I’d go into the bathroom of our home office, turn the light on, and start the noisy fan so I’d miss the screech of tires and the impact that I was terrified was coming. Then I’d hear him stroll back in.
He once said, smiling, that he thought I’d like him best wrapped in cotton wool and kept in a drawer.
In my defense (thin, but true), Simon had a terrible cardiac record and had been in some strange accidents. Our only skiing holiday ended after two hours, when we found ourselves in the hospital, where I tried to erase the vision of him heaped in snow and wrapped around a wooden post, blood trickling from his forehead.

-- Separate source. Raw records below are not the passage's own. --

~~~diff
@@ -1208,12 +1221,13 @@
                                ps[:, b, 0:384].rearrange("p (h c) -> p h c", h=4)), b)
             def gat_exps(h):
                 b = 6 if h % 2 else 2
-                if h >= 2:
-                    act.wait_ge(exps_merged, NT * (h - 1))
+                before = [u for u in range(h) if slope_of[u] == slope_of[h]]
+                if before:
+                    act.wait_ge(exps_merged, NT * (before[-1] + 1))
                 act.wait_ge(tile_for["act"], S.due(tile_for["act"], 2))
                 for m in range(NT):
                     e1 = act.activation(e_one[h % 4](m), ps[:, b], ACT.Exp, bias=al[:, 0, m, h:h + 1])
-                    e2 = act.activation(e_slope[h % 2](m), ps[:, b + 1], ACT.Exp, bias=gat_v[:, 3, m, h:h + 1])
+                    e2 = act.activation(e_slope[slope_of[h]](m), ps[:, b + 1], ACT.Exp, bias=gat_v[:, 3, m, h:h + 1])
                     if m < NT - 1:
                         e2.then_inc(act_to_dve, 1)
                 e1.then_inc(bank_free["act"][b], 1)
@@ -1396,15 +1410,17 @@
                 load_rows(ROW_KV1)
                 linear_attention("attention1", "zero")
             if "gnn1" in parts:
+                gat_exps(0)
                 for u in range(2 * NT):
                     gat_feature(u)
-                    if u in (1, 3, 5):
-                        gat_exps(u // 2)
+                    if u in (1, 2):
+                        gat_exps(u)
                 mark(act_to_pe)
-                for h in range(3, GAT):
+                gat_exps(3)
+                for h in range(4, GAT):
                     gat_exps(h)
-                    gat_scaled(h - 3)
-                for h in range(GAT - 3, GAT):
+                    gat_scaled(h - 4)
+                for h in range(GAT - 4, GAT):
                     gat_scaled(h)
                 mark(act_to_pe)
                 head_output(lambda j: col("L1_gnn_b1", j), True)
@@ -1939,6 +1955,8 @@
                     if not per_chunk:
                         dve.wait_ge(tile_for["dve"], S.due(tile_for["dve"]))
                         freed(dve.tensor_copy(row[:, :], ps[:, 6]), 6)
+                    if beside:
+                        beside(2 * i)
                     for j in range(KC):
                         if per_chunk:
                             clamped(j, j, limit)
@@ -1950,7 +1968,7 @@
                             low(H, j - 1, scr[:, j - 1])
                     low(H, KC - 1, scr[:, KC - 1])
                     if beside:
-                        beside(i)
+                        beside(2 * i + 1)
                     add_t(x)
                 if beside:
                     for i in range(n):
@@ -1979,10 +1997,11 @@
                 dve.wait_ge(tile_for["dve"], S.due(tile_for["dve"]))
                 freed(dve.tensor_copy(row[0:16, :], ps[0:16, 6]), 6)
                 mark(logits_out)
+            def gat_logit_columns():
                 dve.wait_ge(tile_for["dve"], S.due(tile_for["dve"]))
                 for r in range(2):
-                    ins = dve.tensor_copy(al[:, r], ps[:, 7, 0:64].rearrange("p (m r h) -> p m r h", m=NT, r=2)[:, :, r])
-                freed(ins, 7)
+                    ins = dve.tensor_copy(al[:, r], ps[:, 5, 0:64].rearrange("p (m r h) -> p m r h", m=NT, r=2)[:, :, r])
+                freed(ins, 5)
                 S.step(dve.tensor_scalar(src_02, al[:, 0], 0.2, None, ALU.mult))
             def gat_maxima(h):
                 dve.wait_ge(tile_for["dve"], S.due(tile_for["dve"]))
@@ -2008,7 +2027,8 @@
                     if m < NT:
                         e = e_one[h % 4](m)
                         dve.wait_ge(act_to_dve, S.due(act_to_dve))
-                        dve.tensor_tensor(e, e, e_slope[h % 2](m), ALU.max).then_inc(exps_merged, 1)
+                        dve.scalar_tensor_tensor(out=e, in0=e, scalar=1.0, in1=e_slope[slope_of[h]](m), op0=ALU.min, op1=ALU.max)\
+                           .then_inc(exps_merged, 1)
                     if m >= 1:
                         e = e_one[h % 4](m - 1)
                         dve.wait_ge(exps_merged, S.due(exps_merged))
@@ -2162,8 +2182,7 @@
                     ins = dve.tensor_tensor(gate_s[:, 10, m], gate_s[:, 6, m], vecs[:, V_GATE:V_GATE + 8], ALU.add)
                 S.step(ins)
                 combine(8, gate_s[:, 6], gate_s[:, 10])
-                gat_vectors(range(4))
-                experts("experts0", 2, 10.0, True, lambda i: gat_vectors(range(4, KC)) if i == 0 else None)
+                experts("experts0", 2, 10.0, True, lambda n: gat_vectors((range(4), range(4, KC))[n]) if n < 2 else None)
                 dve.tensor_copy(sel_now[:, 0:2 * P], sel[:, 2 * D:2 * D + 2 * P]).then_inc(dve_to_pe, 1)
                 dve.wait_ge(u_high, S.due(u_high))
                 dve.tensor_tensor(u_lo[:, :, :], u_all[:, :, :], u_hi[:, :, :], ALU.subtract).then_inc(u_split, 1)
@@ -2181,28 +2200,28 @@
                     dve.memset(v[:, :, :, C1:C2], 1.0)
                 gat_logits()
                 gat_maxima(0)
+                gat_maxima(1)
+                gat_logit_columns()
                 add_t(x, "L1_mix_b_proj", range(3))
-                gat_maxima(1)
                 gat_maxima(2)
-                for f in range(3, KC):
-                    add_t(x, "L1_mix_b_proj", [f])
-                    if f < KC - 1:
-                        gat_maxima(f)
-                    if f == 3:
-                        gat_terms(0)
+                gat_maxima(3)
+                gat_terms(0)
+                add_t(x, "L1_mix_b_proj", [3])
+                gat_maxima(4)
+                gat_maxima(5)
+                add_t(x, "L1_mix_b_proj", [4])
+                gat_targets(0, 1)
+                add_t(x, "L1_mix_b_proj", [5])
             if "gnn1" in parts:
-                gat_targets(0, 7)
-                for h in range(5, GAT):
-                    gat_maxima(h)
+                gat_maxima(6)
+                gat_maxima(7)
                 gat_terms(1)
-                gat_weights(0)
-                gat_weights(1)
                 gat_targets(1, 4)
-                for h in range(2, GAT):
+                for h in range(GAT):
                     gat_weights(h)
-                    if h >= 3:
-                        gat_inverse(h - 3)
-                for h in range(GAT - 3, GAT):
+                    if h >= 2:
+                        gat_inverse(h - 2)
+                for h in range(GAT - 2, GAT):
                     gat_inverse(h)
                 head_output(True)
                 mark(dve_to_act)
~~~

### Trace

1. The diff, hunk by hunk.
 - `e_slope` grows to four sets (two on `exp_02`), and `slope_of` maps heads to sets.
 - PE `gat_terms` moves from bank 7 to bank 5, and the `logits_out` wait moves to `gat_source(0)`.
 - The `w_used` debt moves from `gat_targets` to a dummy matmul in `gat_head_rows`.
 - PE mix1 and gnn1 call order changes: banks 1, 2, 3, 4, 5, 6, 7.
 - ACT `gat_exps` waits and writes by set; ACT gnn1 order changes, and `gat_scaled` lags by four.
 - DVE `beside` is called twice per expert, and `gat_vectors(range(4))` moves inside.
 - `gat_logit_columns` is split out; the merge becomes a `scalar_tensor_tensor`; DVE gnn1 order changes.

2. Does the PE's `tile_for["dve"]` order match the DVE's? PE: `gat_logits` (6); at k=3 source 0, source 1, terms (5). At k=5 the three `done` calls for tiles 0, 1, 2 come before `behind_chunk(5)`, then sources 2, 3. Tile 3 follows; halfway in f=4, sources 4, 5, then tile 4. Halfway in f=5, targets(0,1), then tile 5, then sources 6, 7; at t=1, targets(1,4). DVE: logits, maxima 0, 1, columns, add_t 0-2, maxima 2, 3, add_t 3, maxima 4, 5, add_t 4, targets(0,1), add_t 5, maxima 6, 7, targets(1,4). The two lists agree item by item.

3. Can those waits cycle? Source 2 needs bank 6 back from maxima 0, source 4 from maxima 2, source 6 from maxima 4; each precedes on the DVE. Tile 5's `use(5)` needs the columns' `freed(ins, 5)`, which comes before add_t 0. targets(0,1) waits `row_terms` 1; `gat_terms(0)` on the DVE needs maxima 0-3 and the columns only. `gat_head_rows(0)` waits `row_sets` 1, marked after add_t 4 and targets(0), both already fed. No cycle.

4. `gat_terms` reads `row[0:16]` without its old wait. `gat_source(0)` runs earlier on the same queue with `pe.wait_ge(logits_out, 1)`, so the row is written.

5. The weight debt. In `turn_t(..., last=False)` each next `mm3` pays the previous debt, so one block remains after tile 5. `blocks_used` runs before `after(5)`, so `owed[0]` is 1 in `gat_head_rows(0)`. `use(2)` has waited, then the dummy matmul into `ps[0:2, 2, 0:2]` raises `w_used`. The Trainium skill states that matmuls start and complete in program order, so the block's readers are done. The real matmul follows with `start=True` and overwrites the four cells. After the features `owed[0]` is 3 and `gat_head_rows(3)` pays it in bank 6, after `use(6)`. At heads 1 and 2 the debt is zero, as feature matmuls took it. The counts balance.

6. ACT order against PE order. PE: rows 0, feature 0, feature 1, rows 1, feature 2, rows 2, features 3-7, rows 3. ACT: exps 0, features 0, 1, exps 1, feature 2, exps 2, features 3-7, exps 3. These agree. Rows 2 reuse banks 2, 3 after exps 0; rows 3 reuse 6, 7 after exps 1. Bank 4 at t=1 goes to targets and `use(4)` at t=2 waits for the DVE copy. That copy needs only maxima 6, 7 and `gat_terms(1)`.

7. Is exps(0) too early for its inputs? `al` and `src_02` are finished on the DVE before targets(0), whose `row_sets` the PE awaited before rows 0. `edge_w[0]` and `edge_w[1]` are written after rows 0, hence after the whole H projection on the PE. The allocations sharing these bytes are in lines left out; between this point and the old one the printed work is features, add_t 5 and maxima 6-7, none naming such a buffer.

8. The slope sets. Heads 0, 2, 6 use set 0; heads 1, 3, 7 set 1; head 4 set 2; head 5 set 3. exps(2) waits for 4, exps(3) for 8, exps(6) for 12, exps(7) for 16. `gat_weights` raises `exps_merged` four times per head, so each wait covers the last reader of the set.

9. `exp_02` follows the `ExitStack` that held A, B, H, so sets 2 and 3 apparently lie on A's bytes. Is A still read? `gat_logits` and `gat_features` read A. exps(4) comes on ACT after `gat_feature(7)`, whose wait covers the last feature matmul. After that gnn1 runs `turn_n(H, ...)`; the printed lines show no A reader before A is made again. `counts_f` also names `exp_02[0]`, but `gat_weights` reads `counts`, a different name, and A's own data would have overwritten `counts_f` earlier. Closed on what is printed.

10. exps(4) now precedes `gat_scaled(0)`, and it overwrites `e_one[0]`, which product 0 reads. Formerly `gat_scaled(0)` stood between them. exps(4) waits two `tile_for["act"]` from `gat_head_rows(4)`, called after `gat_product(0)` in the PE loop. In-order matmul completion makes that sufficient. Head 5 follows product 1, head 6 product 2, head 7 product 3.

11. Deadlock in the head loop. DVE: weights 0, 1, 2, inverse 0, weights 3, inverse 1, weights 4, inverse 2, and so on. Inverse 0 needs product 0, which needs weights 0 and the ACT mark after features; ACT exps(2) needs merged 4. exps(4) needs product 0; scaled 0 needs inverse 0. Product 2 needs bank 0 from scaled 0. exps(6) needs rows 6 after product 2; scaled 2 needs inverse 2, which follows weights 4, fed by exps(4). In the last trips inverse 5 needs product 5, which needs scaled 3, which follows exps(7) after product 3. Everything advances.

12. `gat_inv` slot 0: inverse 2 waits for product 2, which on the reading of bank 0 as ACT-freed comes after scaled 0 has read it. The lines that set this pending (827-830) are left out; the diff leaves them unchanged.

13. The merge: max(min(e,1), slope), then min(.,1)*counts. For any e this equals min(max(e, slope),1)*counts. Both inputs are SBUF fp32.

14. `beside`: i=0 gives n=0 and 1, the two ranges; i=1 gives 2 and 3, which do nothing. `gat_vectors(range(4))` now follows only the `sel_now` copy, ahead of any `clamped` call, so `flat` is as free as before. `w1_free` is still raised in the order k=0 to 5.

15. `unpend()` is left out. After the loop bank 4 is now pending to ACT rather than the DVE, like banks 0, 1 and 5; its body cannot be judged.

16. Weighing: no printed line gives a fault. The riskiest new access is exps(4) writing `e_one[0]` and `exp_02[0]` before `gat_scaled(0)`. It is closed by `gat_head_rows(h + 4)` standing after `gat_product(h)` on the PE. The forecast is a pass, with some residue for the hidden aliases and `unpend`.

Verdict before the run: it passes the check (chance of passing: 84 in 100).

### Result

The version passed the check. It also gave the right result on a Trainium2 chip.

A complex shoulder operation followed.
Soon after, he fell backward while playing tennis. He suffered three breaks in his wrist and we spent the night in the emergency room before he underwent surgery.
Such events, interspersed with “routine” procedures on his arteries and his knees, oddly strengthened my resolve to stop worrying. He always survived, and was showing me, beautifully, how to live.
When the pandemic began, Simon suggested I keep a diary.
April 2020, he’s safe and the world is at a standstill. By June, he’s breathless. The last entry, from July, is a promise to myself: Once he’s OK, I’ll get help. Psychiatrist, therapy, whatever, to shift the fear he’ll die, so I can fully enjoy our life.
He was diagnosed in July with “stage 4 lung cancer in a non-smoker.” When we were told 25% of people with this diagnosis and the suggested treatment “do well after six years,” I was inexplicably sure he’d be among them. Seeing his confident smile in a photo taken on my birthday that year, as he held his favorite ice cream following his only treatment, now shreds my heart.